Song by Lynyrd Skynyrd

from the album (Pronounced 'Lĕh-'nérd 'Skin-'nérd)
- Released: August 13, 1973; 53 years ago
- Recorded: April 1973
- Studio: Studio One (Doraville, Georgia)
- Genre: Southern rock; hard rock;
- Length: 5:57 (album version); 6:39 (live version);
- Label: Sounds of the South
- Songwriters: Ronnie Van Zant; Gary Rossington;
- Producer: Al Kooper

= Simple Man (Lynyrd Skynyrd song) =

"Simple Man" is a song by American rock band Lynyrd Skynyrd, released on their debut studio album, (Pronounced 'Lĕh-'nérd 'Skin-'nérd) (1973).
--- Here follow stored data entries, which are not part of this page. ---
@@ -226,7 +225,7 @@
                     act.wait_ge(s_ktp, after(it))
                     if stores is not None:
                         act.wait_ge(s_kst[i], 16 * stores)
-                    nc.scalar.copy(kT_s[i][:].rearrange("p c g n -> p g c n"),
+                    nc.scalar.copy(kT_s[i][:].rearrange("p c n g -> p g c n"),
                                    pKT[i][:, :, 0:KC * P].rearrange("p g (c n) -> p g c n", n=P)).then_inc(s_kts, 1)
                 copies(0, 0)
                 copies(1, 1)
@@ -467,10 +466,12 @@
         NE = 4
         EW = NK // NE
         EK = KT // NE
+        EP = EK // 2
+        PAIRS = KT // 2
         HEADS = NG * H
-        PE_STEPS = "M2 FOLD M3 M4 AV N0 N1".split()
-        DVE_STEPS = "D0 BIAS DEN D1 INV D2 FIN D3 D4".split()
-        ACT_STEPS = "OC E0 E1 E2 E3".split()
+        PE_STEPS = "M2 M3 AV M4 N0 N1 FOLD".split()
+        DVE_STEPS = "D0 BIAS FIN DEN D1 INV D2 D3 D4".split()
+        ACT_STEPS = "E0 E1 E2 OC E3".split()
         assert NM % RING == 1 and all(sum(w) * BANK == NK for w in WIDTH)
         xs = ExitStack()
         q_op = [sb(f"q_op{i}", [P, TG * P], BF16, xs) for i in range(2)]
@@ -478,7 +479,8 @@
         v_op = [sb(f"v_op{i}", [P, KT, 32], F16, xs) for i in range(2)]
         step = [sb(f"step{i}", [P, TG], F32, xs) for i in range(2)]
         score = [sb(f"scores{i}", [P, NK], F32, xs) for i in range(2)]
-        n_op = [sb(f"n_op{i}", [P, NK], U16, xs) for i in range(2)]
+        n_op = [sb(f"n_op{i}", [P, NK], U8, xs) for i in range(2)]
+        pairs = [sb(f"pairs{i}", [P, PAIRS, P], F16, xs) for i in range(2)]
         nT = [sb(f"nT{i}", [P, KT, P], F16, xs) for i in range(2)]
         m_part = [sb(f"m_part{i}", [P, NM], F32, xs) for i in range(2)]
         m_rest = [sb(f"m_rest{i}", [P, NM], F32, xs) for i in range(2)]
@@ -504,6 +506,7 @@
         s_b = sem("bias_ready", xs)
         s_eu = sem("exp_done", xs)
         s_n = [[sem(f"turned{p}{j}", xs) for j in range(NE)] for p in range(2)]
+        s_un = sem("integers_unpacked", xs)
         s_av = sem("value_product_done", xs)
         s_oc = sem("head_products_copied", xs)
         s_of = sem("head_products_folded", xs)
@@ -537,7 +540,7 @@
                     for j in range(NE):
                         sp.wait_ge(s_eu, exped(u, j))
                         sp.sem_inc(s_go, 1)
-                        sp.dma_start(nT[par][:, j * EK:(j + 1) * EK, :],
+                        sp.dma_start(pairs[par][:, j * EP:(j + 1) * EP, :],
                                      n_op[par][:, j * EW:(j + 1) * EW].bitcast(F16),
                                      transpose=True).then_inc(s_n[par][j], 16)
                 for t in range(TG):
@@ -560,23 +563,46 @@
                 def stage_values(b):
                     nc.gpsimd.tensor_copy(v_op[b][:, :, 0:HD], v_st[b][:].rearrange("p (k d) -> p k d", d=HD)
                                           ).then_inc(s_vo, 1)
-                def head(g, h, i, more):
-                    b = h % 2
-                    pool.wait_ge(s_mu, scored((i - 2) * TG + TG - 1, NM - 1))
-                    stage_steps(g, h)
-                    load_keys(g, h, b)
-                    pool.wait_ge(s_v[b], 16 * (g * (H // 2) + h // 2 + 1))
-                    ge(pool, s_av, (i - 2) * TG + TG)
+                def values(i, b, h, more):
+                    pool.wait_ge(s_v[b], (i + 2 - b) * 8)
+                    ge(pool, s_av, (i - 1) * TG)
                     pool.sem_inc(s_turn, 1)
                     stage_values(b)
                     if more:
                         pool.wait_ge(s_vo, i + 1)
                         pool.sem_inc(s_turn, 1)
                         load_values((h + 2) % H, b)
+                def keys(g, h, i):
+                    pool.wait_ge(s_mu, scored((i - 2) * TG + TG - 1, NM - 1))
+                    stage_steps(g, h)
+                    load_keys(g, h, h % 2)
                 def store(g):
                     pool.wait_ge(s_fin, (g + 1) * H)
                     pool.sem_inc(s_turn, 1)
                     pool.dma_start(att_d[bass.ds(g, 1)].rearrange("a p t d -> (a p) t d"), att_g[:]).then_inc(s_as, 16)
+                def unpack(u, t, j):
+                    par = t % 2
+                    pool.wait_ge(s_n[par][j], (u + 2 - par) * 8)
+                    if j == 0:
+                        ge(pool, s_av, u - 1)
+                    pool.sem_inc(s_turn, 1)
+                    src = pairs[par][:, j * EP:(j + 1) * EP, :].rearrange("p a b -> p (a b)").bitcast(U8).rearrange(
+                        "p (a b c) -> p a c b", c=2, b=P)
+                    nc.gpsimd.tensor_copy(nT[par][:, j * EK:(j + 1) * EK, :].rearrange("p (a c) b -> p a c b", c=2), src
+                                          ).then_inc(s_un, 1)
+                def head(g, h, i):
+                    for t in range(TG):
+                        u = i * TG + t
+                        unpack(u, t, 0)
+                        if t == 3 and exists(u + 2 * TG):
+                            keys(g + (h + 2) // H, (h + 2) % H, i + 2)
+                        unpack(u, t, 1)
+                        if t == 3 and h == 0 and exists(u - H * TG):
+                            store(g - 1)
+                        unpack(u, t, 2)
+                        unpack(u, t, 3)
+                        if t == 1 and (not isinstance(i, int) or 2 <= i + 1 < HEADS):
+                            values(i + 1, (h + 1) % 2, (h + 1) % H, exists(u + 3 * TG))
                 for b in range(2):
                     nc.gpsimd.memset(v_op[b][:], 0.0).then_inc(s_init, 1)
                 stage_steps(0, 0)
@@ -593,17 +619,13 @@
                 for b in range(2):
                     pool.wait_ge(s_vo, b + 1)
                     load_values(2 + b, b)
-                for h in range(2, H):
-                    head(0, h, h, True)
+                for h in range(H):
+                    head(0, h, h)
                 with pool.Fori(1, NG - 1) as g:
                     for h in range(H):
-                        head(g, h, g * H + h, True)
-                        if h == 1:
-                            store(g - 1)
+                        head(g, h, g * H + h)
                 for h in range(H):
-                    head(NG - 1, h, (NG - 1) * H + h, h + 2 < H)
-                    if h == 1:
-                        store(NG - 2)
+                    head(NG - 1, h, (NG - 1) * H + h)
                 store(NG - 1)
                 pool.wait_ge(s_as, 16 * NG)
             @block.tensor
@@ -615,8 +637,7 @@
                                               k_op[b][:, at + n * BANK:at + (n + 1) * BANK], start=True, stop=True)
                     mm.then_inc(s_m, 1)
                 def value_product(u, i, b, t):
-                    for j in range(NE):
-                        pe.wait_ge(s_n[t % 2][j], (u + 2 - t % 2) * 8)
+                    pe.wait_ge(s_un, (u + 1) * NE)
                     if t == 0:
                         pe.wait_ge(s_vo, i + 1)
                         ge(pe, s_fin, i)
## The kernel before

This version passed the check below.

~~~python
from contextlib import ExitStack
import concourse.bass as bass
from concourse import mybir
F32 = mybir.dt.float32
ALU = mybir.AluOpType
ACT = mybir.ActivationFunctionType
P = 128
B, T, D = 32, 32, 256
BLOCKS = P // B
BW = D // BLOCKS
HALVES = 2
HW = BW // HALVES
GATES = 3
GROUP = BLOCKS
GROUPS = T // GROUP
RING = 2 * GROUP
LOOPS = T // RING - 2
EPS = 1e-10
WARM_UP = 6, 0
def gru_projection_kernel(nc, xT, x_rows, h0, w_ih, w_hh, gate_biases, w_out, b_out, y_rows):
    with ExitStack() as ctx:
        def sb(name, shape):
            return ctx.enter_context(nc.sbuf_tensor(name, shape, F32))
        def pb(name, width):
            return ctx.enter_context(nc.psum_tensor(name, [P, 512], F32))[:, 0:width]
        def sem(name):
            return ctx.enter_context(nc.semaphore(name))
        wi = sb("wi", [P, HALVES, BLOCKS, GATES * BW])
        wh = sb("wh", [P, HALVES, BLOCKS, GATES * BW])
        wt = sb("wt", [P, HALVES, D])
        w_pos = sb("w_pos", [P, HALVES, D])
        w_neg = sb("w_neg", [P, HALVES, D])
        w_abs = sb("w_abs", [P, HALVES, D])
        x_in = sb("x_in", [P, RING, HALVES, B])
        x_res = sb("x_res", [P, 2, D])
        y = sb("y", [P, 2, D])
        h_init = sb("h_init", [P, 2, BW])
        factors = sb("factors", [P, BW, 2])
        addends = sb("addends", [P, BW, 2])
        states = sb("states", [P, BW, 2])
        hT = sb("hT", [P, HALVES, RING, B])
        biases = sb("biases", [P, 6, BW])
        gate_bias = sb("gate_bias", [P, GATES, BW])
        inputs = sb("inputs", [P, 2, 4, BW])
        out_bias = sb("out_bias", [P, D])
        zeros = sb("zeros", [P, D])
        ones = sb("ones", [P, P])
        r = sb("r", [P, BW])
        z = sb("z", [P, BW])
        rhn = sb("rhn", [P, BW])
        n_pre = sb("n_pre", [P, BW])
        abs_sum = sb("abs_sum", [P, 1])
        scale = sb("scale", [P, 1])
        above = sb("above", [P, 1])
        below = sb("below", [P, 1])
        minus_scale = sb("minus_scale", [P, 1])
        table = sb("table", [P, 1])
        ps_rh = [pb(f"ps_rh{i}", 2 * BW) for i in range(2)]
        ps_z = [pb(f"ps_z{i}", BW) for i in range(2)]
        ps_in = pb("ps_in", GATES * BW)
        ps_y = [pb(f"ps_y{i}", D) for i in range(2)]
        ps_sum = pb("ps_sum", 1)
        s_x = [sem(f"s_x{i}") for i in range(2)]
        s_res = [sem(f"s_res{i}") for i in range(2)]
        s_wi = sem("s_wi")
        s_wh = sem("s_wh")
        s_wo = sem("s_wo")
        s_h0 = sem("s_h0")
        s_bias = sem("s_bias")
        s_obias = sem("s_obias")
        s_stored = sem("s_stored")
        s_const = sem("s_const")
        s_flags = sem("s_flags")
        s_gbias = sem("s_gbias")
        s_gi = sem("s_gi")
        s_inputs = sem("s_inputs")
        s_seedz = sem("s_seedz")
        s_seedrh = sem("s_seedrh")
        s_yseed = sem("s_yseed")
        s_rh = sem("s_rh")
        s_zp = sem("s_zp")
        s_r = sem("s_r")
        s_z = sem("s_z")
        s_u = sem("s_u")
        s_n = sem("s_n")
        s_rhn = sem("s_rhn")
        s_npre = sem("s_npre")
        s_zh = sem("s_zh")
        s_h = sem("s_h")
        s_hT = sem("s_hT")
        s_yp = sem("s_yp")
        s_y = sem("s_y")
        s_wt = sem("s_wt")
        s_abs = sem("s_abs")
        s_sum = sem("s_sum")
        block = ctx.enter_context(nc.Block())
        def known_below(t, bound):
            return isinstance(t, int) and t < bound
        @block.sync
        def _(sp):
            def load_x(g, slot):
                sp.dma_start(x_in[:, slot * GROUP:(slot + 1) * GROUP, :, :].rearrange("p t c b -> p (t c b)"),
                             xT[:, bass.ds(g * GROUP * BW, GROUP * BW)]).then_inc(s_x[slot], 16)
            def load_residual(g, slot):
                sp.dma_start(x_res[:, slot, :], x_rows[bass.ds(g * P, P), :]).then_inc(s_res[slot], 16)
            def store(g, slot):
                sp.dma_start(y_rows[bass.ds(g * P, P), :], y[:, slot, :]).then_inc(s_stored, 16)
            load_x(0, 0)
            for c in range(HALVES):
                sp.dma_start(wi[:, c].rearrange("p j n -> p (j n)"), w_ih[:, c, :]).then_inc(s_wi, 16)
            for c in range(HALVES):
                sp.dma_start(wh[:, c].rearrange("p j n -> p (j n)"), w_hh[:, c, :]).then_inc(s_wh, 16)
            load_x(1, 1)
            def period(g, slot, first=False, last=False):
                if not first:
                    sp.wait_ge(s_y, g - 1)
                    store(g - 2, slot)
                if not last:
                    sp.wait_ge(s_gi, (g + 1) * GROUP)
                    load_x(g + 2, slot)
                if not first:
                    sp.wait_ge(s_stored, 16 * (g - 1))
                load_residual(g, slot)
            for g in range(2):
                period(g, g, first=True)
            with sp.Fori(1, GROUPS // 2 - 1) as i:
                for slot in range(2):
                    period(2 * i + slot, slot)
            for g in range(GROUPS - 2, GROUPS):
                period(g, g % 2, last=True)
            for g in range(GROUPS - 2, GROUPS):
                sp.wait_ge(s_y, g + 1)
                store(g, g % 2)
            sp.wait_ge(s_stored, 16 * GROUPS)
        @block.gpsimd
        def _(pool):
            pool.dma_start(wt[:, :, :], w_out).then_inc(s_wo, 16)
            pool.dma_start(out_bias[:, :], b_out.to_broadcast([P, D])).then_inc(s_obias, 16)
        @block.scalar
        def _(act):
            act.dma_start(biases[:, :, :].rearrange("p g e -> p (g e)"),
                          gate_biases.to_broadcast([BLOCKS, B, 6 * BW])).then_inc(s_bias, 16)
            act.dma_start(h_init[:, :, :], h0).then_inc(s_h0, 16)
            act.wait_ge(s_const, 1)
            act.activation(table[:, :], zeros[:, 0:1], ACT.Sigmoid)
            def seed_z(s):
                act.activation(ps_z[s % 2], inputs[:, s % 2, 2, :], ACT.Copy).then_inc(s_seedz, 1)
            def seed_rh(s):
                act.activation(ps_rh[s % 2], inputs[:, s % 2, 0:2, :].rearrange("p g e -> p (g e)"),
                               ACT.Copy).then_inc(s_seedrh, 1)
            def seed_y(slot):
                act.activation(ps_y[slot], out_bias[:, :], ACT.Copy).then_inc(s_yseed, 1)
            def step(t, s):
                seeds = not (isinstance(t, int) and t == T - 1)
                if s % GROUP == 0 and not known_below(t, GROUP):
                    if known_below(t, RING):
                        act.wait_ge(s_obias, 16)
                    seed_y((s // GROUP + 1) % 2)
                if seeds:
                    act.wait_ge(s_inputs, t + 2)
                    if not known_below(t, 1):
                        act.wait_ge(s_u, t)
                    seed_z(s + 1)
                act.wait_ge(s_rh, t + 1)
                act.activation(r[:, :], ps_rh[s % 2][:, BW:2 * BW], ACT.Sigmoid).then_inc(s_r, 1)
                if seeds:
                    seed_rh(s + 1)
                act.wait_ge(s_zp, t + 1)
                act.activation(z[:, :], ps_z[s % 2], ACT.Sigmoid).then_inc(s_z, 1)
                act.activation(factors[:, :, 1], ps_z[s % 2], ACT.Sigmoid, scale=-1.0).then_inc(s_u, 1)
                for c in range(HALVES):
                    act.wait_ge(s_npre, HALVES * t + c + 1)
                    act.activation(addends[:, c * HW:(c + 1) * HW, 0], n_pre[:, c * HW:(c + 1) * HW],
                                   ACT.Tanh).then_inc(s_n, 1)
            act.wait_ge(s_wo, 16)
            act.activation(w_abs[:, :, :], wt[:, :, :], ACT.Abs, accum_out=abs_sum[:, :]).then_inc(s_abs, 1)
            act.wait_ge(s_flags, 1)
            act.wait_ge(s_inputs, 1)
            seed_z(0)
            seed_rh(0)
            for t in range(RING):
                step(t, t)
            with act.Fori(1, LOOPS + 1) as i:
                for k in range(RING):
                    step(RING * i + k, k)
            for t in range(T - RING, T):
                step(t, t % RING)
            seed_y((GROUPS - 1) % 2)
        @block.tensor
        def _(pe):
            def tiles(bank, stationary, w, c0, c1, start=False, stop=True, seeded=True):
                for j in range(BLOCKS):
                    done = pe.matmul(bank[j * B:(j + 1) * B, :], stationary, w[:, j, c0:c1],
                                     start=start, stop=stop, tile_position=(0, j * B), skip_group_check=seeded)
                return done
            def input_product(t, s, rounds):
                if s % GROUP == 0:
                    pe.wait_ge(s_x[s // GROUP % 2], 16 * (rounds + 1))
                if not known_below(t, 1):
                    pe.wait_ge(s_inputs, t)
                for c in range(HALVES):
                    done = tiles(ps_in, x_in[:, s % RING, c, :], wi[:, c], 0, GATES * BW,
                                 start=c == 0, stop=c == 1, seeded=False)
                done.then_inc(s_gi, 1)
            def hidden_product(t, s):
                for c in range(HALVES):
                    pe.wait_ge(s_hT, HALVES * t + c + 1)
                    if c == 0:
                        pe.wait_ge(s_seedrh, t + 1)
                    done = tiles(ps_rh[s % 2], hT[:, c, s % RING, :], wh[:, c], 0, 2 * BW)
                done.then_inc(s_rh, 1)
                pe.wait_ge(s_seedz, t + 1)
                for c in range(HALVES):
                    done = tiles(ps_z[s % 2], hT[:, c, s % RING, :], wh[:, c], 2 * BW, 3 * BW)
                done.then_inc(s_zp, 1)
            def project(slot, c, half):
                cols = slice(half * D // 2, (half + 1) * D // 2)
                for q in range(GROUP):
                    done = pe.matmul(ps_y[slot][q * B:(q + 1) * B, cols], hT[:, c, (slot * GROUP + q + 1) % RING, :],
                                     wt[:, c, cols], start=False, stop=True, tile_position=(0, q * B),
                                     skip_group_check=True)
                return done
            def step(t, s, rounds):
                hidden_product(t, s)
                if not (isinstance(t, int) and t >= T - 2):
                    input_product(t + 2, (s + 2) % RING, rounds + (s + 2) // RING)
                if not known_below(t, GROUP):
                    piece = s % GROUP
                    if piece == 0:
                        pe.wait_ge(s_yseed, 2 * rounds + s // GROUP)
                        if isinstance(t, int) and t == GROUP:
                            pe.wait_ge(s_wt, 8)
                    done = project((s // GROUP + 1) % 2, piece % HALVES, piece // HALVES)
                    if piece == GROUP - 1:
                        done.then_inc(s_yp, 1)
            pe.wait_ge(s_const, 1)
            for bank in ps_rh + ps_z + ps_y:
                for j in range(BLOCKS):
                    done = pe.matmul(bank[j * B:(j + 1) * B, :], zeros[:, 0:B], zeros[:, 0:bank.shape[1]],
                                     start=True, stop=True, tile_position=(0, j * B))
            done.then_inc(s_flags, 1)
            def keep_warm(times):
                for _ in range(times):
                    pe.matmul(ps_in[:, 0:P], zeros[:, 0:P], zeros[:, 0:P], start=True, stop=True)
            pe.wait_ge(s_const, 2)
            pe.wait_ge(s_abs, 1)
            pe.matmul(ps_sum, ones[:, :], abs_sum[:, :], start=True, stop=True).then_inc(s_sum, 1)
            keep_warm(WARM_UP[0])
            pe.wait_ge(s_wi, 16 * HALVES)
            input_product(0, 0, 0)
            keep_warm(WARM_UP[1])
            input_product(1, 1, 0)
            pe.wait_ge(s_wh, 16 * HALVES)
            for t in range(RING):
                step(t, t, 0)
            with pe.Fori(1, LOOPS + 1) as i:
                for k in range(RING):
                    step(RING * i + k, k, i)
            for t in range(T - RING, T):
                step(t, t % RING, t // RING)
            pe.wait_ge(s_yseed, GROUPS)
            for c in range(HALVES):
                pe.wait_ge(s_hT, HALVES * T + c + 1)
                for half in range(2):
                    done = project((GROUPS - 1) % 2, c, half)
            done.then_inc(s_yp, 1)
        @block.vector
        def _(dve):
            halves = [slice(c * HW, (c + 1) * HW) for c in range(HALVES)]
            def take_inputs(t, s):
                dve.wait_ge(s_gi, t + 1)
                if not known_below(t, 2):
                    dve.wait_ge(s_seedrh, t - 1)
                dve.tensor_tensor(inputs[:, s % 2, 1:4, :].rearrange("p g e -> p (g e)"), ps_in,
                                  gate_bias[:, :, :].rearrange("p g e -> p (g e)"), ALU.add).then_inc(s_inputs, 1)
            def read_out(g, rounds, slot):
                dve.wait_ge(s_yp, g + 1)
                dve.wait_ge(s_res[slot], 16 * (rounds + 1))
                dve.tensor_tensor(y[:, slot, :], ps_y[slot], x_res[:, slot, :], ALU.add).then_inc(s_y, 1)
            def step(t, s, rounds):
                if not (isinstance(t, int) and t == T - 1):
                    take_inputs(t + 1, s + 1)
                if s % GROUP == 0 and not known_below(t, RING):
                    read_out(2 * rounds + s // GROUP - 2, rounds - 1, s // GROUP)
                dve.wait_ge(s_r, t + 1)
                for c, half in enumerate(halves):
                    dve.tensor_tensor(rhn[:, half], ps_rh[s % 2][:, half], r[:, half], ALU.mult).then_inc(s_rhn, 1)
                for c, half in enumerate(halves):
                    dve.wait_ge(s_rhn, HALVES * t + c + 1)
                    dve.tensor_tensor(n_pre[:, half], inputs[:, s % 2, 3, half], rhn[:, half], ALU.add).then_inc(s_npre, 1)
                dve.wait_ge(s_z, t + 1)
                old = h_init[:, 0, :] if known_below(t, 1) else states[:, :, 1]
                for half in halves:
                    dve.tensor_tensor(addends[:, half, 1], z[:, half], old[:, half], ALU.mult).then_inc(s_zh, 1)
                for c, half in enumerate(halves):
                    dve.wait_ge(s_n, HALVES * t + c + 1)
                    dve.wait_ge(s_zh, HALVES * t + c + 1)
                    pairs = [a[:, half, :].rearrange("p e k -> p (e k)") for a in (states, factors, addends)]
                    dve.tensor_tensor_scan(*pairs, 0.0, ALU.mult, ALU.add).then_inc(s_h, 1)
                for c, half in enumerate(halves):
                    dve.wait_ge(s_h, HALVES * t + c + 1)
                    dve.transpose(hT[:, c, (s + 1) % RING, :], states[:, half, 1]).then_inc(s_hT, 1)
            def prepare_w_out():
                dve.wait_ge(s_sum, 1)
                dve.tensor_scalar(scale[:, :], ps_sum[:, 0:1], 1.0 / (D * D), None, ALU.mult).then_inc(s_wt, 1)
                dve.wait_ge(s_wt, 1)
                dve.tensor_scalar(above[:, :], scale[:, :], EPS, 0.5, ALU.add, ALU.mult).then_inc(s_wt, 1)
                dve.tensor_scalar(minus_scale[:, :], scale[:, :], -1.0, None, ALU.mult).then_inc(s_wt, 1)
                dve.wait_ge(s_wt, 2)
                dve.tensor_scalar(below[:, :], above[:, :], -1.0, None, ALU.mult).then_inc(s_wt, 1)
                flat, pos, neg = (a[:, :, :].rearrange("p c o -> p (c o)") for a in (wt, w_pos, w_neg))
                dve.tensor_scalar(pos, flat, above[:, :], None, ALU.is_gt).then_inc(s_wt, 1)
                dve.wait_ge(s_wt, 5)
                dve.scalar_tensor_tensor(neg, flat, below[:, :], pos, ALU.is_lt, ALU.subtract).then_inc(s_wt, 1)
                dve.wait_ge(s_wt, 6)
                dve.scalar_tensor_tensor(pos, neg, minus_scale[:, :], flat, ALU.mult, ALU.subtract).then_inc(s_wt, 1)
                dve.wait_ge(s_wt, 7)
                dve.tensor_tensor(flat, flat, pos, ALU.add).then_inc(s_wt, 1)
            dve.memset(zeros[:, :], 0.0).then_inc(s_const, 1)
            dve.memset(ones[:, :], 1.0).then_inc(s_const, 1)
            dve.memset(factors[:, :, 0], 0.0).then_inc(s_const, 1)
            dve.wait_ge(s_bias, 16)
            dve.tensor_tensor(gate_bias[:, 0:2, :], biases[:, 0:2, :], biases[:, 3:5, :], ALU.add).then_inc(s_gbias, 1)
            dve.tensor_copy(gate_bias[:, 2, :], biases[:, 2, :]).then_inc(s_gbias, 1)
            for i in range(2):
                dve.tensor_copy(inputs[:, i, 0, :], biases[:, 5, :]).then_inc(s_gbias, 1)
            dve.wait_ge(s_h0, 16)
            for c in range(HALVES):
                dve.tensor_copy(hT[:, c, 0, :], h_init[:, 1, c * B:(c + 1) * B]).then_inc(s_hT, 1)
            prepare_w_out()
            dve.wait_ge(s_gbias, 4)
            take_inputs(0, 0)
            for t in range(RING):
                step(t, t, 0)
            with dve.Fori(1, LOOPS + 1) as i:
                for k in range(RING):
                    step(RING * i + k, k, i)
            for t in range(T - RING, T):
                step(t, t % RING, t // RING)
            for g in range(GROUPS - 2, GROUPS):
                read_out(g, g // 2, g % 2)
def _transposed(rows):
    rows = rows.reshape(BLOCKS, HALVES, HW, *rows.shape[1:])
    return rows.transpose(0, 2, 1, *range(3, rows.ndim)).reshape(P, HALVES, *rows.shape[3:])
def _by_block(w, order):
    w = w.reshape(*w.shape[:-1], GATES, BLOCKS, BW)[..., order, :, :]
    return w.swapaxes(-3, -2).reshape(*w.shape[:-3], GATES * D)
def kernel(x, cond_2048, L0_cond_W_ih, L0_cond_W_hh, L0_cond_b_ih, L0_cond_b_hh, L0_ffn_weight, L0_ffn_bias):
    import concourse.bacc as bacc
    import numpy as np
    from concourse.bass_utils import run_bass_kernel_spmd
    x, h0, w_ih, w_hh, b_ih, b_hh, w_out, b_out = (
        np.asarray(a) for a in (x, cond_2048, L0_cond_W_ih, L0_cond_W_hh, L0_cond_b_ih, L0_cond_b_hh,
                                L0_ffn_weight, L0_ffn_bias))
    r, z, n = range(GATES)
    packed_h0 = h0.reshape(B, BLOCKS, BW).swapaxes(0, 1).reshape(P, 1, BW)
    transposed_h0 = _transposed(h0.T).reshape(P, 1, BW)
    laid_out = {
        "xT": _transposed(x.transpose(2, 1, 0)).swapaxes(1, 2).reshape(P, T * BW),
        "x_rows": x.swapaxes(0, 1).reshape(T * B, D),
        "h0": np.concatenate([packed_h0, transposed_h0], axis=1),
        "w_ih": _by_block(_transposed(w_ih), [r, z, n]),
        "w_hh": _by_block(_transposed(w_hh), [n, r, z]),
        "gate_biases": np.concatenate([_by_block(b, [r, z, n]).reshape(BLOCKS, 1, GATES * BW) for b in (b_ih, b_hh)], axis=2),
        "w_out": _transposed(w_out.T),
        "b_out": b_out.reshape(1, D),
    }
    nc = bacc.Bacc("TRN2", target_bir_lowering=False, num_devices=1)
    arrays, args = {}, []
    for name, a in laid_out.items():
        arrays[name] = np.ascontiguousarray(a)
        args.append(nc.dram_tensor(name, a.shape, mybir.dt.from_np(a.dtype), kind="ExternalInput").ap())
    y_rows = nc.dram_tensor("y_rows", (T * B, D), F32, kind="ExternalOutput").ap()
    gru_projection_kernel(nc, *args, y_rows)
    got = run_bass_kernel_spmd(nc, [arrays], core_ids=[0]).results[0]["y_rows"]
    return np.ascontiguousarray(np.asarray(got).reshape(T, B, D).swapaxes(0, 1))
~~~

The song is one of Lynyrd Skynyrd's most popular. Since the song became available for digital download, it has become Lynyrd Skynyrd's third best-selling digital song after "Sweet Home Alabama" and "Free Bird." It has sold 1,333,000 copies in the U.S. as of November 2013.

== Musical structure ==
"Simple Man" is written in the key of A minor/C major, though all guitars were tuned down a half step, effectively making it A♭ minor/B major. The song begins with an electric arpeggiated chord sequence made up of the chords C major, G major and A minor (though with the tuned-down guitars, effective progression of B major, F♯ major, and A♭ minor). This intro is accompanied by a bass line and cymbals before the drums and vocals come in for the verse. Lyrically, the song is about a mother talking to her child about life, inspired by the passing of Ronnie Van Zant's grandmother, Florence N. Peeples, in November 1971. The chorus of the song includes electric guitars playing variations on the arpeggiated intro progression. The guitar solo is performed by Gary Rossington.

==Personnel==
Lynyrd Skynyrd
- Ronnie Van Zant – lead vocals
- Gary Rossington – lead guitar
- Allen Collins – rhythm guitar
- Ed King – bass
- Bob Burns – drums
- Billy Powell – keyboards

Additional personnel
- Al Kooper – organ

==Charts==

Weekly chart performance for "Simple Man"
| Chart (2021–2022) | Peak position |
|---|---|
| New Zealand Hot Singles (RMNZ) | 9 |
| US Hot Rock & Alternative Songs (Billboard) | 13 |

==Certifications==

Certifications and sales for "Simple Man"
| Region | Certification | Certified units/sales |
| Brazil (Pro-Música Brasil) | Gold | 30,000^{‡} |
| New Zealand (RMNZ) | 4× Platinum | 120,000^{‡} |
| United Kingdom (BPI) Sales since 2005 | Gold | 400,000^{‡} |
^{‡} Sales+streaming figures based on certification alone.